Figure 1 – F. Holland Day, “The Last Seven Words of Christ, 1898,” from the Wikimedia Commons and in the public domain in the United States because it is more than 70 years old.
There is an intimate exhibition of pictorialist photography at Boston’s Museum of Fine Arts that runs through February 22, 2015, entitled “Truth and Beauty.” This exhibition celebrates the museum’s recent acquisition of four major works related to the Boston leader of the movement, F. Holland Day. His The Seven Last Words (1898) (see Figure 1), purchased in 2013 and three portraits of Day by Edward Steichen, James Craig Annan, and Clarence H. White.
For those of you not in the know, like myself, the last seven words of Christ refers not to seven parting words, but to seven parting phrases that bear deep meaning in Christianity. The last of these called “the words of reunion” are “Father, into your hands I commit my spirit!” Holland Day’s work is a small series of self portraits depicting the Christ upon the cross. The copy at the MFA is much more subtle than the one depicted in the figure from the Metropolitan Museum in NYC. Day’s work has been referred to as “an important touchstone of Modernist photography,” by the New York Time. Because of its small size and delicate toning it connects you with a very personal spiritual moment, even if you do not share the particular religious connotation. This, I believe, is because it relates to a universal pattern of human consciousness – that which Joseph Campbell refers to as one of the great monomyths or the “Masks of God.”
Pictorialism as a movement in photography that triumphed in the thirty year period from 1885-1915, and like so many intellectual movements owes its demise, in part, to the traumatic events of the First World War. Its ascendance coincided with the fiftieth anniversary of the invention of photography and to the threat of impending mediocrity to the art posed by George Eastman’s introsuction of the box camera in 1888. These were fifty years during which the debate in the art world was whether photography was merely a means of recording an image or itself a fine art. It was highly influenced by both classic traditions and the contemporary concept of fine painting as being a means of conveying emotion through moody out-of-focus, often misty, imagery.

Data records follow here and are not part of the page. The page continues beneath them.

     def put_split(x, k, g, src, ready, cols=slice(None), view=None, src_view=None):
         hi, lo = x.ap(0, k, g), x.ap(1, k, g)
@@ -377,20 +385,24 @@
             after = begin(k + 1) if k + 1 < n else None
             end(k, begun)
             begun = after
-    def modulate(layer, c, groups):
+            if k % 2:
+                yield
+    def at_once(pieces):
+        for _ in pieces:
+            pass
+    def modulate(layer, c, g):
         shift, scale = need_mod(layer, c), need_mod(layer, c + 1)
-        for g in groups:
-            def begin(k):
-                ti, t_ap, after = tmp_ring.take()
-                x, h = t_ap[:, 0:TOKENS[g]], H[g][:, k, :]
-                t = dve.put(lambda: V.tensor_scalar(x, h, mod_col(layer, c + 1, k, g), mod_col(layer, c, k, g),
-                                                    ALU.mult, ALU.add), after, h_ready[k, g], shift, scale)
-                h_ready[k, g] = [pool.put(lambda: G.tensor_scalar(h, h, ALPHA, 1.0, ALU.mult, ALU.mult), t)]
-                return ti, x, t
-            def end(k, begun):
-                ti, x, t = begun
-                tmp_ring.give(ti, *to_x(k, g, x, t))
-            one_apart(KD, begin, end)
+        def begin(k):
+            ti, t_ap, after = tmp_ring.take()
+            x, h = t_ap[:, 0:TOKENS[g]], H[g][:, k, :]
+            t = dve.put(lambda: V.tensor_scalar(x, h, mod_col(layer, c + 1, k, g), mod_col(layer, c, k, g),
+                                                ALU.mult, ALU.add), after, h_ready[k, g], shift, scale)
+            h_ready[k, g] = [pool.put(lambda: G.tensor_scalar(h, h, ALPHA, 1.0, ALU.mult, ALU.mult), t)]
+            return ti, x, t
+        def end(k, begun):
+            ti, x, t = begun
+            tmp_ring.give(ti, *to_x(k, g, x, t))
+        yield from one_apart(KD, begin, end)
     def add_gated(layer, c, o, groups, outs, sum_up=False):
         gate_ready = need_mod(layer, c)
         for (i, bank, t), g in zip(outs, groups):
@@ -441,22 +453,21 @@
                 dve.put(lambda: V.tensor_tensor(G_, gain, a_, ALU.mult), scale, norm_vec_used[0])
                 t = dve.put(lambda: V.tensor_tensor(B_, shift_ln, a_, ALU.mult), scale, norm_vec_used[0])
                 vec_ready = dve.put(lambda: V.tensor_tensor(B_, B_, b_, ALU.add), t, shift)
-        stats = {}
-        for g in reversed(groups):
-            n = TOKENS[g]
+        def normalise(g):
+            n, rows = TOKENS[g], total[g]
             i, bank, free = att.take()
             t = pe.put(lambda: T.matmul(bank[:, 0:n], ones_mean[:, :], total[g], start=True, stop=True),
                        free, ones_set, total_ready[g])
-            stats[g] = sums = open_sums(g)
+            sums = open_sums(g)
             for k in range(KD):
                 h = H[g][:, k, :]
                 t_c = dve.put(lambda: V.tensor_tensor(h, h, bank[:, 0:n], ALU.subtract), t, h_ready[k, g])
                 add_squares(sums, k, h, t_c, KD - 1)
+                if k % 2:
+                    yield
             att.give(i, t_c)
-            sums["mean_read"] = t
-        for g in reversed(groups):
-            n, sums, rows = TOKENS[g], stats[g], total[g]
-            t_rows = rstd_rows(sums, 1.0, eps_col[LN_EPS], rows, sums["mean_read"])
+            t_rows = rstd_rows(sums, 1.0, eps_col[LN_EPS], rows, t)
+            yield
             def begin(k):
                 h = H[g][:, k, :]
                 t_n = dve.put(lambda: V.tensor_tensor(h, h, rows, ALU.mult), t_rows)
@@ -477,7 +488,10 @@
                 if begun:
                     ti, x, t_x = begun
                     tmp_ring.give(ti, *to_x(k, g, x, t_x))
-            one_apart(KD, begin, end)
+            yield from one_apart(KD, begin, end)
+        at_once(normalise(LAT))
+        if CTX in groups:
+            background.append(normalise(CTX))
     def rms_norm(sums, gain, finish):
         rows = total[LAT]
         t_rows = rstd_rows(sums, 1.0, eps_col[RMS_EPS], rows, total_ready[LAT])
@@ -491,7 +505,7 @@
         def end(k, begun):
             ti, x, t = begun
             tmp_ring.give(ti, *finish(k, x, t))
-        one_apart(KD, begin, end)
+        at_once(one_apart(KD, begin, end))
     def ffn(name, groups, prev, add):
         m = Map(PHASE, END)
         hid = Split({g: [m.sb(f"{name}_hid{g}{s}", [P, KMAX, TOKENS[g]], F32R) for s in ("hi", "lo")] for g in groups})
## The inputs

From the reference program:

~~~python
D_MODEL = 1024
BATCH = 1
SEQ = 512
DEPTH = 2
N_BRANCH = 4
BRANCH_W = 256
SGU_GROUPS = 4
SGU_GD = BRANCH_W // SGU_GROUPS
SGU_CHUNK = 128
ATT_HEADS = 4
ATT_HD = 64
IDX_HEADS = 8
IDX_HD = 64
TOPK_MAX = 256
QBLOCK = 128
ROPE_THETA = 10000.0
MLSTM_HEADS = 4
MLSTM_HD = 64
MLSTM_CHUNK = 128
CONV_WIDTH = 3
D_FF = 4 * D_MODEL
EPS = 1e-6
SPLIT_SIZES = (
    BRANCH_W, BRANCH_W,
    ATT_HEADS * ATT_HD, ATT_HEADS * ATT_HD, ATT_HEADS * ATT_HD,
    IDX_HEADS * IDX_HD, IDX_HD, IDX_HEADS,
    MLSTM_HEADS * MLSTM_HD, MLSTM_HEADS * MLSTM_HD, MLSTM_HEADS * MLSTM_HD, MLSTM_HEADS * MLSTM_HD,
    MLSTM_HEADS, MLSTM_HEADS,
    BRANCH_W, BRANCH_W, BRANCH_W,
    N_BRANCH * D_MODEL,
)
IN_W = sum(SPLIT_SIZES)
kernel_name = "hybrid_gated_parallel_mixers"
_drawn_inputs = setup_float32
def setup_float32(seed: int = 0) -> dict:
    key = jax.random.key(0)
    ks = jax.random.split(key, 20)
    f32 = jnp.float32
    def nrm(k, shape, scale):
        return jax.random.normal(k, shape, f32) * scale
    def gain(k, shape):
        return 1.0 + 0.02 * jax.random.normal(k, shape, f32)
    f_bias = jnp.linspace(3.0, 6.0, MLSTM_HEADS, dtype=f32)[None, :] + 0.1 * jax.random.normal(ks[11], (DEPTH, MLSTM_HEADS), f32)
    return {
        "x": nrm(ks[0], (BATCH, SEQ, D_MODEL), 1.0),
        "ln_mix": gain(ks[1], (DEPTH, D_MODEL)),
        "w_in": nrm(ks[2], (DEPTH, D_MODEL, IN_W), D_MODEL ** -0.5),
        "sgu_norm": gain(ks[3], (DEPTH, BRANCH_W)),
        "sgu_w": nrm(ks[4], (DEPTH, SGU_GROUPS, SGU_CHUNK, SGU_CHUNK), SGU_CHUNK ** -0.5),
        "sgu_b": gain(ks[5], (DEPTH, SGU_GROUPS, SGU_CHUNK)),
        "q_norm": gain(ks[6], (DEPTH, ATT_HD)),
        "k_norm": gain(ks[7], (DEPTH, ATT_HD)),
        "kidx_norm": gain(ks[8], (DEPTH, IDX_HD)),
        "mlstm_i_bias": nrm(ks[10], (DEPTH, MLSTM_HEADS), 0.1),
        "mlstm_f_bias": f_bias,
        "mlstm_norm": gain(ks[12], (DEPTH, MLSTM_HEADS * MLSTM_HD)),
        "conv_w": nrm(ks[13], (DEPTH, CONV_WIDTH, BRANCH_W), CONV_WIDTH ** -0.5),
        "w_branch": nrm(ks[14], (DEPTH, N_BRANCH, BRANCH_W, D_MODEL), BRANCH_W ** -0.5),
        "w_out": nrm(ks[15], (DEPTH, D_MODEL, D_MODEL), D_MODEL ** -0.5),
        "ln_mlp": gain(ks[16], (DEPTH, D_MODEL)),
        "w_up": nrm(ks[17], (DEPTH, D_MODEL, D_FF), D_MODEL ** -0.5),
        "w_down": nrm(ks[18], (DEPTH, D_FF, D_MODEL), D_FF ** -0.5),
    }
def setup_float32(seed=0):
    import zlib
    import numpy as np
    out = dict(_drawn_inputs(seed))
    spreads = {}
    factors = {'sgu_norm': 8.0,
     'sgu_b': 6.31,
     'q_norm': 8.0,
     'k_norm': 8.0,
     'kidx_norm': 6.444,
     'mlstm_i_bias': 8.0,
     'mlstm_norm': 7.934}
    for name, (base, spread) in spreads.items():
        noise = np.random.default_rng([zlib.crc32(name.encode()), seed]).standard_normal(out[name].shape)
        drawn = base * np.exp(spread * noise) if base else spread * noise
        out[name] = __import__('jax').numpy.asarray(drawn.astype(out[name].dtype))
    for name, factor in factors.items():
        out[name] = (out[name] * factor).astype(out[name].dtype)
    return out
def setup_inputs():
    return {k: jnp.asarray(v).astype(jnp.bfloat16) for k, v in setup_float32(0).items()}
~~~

The first use of the term pictorial, in the context of photography, came in 1869 in English photographer Henry Peach Robinson‘s “Pictorial Effect in Photography: Being Hints On Composition And Chiaroscuro For Photographers.” He defined this style in terms of the then centuries old term from Italian painting “chiaroscuro” referring to the use of dramatic lighting and shading to convey an expressive mood.” Robinson advocated “combination printing,” mixing elements from multi-negatives and heavily manipulating the final print or negative.

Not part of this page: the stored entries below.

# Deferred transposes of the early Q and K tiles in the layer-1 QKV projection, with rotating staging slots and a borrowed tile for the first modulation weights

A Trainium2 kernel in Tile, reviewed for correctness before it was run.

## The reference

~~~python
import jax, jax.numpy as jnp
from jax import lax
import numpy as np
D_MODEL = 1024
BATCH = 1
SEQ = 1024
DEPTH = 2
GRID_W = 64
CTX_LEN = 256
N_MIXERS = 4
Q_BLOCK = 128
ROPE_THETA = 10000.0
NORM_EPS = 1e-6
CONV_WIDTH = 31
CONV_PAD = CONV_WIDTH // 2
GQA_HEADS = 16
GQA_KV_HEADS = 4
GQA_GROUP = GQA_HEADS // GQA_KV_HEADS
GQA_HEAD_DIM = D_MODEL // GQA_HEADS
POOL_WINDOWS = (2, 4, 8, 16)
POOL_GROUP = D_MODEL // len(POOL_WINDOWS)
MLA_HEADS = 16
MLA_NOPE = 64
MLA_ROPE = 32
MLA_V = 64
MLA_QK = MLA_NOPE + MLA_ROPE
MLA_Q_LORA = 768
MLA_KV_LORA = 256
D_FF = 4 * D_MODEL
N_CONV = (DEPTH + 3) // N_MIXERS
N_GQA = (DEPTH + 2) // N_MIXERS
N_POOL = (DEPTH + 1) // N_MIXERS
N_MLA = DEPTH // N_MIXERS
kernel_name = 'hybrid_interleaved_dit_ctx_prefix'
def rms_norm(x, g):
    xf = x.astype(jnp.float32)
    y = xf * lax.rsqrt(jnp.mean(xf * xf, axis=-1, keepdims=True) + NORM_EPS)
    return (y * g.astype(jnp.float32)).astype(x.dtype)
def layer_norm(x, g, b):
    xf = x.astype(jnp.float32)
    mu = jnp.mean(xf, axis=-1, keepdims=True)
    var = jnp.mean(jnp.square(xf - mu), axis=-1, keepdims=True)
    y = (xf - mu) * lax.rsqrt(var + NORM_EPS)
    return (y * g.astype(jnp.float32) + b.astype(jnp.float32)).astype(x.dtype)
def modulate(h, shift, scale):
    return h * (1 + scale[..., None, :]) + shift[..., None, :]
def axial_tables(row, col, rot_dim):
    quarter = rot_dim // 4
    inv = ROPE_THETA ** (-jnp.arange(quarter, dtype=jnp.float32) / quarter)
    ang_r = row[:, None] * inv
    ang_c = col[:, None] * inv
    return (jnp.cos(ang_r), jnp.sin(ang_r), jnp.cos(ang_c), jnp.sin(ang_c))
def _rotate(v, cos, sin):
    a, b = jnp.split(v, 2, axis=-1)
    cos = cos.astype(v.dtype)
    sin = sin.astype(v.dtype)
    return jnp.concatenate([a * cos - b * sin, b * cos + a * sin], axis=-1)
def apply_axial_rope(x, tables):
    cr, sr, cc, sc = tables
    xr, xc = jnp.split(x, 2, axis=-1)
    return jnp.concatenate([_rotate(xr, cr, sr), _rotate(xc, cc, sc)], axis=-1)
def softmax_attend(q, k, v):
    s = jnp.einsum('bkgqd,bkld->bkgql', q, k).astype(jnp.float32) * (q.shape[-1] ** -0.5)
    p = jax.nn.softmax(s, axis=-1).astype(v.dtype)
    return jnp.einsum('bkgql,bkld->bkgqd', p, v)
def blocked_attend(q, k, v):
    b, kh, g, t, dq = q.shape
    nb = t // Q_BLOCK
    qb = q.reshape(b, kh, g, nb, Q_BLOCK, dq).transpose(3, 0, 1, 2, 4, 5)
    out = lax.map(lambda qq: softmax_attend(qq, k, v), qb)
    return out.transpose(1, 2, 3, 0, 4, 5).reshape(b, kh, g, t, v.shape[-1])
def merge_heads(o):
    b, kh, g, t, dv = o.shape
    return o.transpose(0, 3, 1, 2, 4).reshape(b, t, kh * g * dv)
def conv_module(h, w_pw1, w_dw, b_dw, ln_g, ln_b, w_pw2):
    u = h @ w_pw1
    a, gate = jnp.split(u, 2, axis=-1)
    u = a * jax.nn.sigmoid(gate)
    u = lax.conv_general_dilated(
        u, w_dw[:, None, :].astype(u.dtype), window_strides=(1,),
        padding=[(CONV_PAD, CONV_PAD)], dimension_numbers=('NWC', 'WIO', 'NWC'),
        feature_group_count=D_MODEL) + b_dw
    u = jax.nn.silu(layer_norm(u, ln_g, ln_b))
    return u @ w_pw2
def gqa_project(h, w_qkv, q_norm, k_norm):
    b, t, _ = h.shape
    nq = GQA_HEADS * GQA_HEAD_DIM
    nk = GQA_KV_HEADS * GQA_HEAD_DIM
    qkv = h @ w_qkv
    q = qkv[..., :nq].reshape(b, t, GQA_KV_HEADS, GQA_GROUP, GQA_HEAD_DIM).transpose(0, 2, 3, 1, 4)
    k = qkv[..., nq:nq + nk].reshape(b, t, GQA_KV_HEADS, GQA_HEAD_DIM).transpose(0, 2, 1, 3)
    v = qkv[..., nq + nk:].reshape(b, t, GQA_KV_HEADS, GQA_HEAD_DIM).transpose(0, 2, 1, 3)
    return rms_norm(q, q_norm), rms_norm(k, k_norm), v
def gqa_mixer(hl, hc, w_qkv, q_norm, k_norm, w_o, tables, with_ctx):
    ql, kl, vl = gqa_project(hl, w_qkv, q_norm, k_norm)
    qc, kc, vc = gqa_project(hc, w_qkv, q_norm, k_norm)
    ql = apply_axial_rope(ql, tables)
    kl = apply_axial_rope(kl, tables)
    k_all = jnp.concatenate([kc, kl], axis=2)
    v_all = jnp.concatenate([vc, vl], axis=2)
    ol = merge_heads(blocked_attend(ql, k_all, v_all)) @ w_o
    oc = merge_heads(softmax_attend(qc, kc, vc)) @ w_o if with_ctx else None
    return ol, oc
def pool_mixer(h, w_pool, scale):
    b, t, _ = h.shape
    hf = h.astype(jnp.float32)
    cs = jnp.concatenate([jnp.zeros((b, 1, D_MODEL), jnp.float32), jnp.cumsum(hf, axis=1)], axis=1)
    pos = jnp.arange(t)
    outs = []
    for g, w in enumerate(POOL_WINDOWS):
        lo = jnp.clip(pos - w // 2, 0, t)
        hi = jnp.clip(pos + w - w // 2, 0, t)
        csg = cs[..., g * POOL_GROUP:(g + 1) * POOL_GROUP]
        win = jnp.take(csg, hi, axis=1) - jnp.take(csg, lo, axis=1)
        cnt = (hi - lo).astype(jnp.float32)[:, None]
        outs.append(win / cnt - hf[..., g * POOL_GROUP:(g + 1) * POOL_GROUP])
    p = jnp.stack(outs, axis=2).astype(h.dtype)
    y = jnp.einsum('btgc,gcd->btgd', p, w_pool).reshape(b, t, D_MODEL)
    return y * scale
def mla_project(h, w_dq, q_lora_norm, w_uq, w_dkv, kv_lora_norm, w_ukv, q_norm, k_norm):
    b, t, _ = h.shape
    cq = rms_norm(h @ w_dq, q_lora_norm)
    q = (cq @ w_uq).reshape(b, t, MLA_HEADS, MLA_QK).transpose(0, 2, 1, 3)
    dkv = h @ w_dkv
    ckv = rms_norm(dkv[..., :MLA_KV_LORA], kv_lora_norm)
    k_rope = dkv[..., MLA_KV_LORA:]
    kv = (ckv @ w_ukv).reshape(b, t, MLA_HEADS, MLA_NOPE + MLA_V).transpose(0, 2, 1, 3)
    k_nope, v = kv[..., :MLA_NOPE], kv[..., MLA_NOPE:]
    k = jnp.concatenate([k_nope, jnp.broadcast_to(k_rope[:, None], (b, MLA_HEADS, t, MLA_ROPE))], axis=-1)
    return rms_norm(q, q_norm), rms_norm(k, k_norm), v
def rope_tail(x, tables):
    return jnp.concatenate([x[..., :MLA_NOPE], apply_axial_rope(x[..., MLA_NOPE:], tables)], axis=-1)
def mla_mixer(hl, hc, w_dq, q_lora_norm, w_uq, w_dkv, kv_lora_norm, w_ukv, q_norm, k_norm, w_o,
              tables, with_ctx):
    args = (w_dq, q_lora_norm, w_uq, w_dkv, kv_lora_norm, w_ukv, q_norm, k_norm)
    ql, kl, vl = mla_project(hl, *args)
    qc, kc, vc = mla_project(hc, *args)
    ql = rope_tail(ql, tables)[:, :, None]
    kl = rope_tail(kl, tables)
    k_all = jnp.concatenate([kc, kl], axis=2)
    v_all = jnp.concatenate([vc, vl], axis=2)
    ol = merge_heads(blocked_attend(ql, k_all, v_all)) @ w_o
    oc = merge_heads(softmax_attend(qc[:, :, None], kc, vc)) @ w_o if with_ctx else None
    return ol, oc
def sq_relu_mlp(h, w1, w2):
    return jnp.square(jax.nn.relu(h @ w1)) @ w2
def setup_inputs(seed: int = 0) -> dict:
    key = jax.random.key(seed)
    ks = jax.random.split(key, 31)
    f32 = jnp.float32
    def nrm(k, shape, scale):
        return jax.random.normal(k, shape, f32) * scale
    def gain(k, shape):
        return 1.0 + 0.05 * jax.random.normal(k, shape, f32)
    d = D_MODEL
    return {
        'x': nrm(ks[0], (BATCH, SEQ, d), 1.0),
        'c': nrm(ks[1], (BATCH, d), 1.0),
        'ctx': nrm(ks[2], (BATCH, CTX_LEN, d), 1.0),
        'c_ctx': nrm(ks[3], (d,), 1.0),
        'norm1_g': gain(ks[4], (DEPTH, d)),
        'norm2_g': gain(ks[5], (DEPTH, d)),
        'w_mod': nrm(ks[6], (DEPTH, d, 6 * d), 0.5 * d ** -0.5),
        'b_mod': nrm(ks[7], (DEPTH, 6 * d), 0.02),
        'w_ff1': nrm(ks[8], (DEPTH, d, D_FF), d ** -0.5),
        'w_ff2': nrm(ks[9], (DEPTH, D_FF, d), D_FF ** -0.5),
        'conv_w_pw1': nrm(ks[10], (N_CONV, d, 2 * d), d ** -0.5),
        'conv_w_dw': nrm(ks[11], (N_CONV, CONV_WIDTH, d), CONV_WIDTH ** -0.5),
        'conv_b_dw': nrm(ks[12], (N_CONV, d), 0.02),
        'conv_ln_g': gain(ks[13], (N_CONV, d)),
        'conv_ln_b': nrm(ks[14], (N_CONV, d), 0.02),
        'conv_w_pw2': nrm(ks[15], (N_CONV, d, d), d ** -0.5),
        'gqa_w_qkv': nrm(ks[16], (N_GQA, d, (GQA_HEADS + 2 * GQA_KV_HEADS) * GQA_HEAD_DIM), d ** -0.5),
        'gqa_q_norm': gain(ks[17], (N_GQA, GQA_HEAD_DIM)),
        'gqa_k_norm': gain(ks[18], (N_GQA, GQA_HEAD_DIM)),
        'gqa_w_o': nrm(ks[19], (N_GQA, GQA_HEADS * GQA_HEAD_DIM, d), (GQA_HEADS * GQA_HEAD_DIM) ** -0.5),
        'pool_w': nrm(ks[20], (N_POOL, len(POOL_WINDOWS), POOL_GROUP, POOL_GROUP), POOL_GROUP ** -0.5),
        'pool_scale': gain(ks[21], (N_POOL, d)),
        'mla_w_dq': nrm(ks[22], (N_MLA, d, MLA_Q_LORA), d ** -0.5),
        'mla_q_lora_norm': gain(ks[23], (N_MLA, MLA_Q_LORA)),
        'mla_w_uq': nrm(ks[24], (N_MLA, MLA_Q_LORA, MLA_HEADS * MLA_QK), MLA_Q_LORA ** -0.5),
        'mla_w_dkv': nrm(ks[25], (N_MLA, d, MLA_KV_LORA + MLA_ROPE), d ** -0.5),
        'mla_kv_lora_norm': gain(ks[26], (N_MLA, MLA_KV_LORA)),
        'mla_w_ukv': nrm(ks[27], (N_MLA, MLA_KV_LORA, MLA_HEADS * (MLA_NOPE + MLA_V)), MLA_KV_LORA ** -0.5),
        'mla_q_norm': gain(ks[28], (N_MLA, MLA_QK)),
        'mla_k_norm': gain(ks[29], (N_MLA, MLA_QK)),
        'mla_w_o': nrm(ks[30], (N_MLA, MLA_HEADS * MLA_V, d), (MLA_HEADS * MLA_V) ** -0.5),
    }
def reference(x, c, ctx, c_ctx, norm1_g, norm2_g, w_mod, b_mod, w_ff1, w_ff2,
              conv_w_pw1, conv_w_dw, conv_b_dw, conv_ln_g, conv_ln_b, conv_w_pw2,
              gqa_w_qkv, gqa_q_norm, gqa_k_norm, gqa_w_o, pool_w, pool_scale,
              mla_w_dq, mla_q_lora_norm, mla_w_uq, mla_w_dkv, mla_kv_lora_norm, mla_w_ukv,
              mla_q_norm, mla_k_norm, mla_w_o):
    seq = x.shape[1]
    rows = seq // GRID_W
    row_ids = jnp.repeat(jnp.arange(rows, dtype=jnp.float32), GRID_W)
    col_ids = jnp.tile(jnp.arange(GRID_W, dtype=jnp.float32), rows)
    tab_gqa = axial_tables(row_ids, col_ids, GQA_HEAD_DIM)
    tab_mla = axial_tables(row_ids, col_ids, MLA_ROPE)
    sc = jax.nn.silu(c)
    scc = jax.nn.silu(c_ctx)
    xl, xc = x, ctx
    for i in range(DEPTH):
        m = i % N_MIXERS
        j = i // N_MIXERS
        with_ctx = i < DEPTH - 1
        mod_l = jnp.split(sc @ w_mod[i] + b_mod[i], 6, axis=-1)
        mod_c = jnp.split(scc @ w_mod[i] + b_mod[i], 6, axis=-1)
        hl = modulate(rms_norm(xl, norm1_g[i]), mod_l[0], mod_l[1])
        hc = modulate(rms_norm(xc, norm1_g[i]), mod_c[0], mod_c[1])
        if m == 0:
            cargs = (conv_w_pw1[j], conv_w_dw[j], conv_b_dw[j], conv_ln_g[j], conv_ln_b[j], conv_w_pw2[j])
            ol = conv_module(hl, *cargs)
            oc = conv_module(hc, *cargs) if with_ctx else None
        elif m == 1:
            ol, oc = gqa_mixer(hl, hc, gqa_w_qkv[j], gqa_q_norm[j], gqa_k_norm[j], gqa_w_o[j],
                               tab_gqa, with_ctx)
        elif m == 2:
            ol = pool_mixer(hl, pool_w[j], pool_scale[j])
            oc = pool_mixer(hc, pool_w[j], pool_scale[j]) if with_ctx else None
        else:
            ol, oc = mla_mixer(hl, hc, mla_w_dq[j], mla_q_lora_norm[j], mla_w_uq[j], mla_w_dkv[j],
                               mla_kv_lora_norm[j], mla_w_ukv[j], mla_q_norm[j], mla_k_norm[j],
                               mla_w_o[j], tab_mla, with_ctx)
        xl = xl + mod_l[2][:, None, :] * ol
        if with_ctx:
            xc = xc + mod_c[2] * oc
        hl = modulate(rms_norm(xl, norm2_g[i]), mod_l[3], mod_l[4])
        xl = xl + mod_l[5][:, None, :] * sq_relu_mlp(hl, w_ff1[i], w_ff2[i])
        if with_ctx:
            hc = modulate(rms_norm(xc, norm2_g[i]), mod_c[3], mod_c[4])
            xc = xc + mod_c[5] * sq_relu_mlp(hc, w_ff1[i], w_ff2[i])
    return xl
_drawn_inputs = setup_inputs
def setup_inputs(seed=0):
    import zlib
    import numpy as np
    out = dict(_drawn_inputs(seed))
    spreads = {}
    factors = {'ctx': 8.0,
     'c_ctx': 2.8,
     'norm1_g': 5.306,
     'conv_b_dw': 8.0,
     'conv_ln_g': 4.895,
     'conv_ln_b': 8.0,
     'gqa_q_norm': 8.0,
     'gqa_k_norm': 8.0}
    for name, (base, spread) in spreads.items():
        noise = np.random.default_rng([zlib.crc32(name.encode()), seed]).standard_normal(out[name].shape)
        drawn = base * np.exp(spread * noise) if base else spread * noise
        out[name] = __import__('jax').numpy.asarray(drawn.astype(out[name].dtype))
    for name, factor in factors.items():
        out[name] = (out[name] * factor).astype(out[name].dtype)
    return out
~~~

Pictorialists often advocated and practiced the use of what they referred to as “enobling processes.” They would alter the appearance of their photographs using gum or bromoil printing. These are materials that stick to the emulsion and enabled the photographers to create highly moody effects and so much altered their images that they were often mistaken for drawings or lithographs. A classic pictorialist image of this type, that we have spoken extensively about before, is Edward Steichen’s “Flat Iron Building at Night, 1904.” It is probably a tribute to Steichen’s success with this image that today the blue versions are mistaken for early examples of color photography, which they are not. Another pictorialist photographer whom we have previously discussed is Annie Brigman. Among the striking images in the MFA exhibit is Alfred Stieglitz’s “The Hand of Man, 1902,” shown as Figure 2. It epitomizes the kind of moody imagery that defines pictorialism.
As noted, photography changed irrevocably with the world in 1914. However, the pictorialist movement, championed by such masters as Holland Day, Alfred Stieglitz, and Edward Steichen triumphed before photography evolved to its next phase. Their principal advocacy was to see photography accepted as a “fine art.” In 1910 the Albright Gallery in Buffalo bought 15 photographs from Stieglitz’ 291 Gallery.
As I’m writing this, I am revisiting the many wonderful works of the long career of Edward Steichen. A retrospective at the Whitney Museum in 2000-2001 in NYC began with his pictorialist images and ended with photographs like his “Matches and Match Boxes, 1926.” It demonstrates, on the one hand, how much art and photography have changed, and, on the other hand, how wonderful the medium is in its diversity.
Figure 2 – Alfred Stieglitz, “The Hand of Man, 1902.” From the Wikimediaxcommons and in the public domain because it was published before 1923.